» Problem details: Give the number of lines below that contain "attend", with no other output.

——————

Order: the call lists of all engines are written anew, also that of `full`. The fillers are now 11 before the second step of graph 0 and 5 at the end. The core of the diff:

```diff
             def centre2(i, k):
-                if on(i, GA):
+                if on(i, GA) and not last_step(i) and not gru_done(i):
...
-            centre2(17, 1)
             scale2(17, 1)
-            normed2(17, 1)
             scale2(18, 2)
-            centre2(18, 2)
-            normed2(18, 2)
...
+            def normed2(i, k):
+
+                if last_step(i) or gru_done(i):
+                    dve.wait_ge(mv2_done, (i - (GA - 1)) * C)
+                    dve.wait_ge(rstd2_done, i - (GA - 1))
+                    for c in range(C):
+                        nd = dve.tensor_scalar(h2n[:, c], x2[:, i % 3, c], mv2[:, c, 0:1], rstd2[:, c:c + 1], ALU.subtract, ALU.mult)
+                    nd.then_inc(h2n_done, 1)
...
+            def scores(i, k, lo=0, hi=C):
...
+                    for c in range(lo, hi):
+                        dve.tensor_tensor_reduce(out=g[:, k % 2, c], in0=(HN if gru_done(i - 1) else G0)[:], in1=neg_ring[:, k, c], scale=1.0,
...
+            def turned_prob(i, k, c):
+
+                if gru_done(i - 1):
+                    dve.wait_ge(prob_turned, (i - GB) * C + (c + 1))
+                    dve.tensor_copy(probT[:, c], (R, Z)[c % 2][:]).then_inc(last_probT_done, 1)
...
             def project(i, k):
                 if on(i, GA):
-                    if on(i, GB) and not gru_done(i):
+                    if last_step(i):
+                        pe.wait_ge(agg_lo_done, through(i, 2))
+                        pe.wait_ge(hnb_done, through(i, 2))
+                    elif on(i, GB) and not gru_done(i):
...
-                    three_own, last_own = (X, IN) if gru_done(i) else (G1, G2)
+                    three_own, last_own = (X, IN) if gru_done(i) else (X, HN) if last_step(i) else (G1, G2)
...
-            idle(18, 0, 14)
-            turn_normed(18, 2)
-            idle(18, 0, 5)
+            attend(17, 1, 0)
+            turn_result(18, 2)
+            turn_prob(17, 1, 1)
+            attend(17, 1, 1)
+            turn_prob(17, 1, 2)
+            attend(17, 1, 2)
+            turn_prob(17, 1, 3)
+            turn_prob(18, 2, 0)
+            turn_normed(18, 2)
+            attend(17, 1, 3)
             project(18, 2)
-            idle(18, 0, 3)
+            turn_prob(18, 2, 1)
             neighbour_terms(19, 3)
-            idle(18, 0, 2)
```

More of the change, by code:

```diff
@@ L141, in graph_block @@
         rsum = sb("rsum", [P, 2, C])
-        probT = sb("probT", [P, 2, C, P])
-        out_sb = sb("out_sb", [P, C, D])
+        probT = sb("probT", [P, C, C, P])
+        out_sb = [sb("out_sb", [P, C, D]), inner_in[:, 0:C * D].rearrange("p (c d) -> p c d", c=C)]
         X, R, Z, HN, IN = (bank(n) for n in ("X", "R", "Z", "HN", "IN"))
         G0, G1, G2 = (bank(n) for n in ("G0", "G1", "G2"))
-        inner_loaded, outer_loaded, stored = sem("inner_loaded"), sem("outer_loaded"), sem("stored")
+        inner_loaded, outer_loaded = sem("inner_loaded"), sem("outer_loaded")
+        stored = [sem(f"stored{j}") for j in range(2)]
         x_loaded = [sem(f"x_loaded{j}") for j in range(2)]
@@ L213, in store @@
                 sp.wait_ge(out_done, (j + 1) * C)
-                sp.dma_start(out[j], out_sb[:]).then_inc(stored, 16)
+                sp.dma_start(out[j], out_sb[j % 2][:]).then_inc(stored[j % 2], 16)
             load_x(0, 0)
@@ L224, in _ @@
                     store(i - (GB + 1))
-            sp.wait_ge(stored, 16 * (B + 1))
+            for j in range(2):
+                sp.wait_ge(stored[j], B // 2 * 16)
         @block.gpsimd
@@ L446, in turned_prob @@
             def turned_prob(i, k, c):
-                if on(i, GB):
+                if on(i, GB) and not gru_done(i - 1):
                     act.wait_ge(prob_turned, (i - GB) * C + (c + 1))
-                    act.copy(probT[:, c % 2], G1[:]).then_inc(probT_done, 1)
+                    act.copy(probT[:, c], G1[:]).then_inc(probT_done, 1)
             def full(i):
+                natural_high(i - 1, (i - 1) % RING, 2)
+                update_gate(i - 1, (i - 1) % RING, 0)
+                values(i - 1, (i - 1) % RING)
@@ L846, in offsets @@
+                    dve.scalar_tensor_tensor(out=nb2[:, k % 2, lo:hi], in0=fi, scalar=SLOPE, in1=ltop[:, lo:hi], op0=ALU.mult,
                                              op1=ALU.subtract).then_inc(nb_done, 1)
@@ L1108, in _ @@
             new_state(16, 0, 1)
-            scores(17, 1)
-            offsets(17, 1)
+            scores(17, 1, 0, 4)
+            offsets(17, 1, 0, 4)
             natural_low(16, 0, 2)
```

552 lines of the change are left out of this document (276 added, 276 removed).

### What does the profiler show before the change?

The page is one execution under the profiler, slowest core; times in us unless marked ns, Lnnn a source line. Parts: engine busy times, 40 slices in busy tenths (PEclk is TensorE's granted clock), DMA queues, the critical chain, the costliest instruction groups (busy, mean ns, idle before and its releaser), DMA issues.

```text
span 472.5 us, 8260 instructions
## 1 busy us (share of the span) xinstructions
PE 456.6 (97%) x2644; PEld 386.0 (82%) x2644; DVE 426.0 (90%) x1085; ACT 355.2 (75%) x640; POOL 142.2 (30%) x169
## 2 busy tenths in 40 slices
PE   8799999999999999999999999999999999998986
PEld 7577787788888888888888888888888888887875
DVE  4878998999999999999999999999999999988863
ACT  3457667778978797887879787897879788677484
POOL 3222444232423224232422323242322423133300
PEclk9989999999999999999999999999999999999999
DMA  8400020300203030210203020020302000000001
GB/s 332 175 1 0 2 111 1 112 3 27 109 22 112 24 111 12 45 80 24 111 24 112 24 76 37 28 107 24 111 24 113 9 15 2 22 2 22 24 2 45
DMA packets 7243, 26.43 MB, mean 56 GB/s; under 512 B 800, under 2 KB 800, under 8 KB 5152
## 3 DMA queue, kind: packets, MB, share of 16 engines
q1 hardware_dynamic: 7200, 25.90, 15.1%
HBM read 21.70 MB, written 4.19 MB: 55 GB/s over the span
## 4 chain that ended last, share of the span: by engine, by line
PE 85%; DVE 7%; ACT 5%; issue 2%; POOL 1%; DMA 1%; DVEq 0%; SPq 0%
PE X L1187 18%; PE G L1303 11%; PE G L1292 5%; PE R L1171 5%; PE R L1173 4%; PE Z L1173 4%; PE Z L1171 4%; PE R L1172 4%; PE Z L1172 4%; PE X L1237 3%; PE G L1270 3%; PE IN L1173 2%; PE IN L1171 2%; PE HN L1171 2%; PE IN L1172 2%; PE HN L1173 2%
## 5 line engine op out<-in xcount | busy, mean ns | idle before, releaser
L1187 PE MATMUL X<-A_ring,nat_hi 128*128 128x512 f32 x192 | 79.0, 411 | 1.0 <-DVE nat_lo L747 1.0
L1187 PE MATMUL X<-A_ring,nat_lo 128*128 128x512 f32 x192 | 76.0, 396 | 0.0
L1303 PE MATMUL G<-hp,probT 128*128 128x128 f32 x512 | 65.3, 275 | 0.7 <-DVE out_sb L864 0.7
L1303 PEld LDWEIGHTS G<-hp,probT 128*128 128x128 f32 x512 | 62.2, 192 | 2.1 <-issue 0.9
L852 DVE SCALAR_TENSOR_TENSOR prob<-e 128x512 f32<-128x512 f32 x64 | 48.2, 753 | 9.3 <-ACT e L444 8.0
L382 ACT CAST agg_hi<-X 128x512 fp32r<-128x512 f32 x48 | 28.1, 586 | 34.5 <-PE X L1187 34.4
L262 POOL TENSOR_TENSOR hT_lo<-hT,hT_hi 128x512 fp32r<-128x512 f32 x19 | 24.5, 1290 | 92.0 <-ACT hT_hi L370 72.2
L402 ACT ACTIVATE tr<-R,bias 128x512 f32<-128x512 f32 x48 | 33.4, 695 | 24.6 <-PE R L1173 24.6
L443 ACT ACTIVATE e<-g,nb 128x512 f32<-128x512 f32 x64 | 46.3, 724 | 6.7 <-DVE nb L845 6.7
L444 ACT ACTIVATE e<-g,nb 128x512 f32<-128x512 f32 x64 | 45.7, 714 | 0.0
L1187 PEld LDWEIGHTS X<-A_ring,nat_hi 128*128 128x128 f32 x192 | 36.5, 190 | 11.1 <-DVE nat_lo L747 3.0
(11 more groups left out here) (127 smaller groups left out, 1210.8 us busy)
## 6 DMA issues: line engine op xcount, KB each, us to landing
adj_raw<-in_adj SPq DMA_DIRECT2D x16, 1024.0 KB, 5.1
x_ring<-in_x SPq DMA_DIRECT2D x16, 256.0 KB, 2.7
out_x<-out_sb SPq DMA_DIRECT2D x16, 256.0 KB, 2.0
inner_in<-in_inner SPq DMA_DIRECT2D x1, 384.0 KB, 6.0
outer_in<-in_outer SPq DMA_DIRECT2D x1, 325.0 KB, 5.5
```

——————

» Exercise answer: 4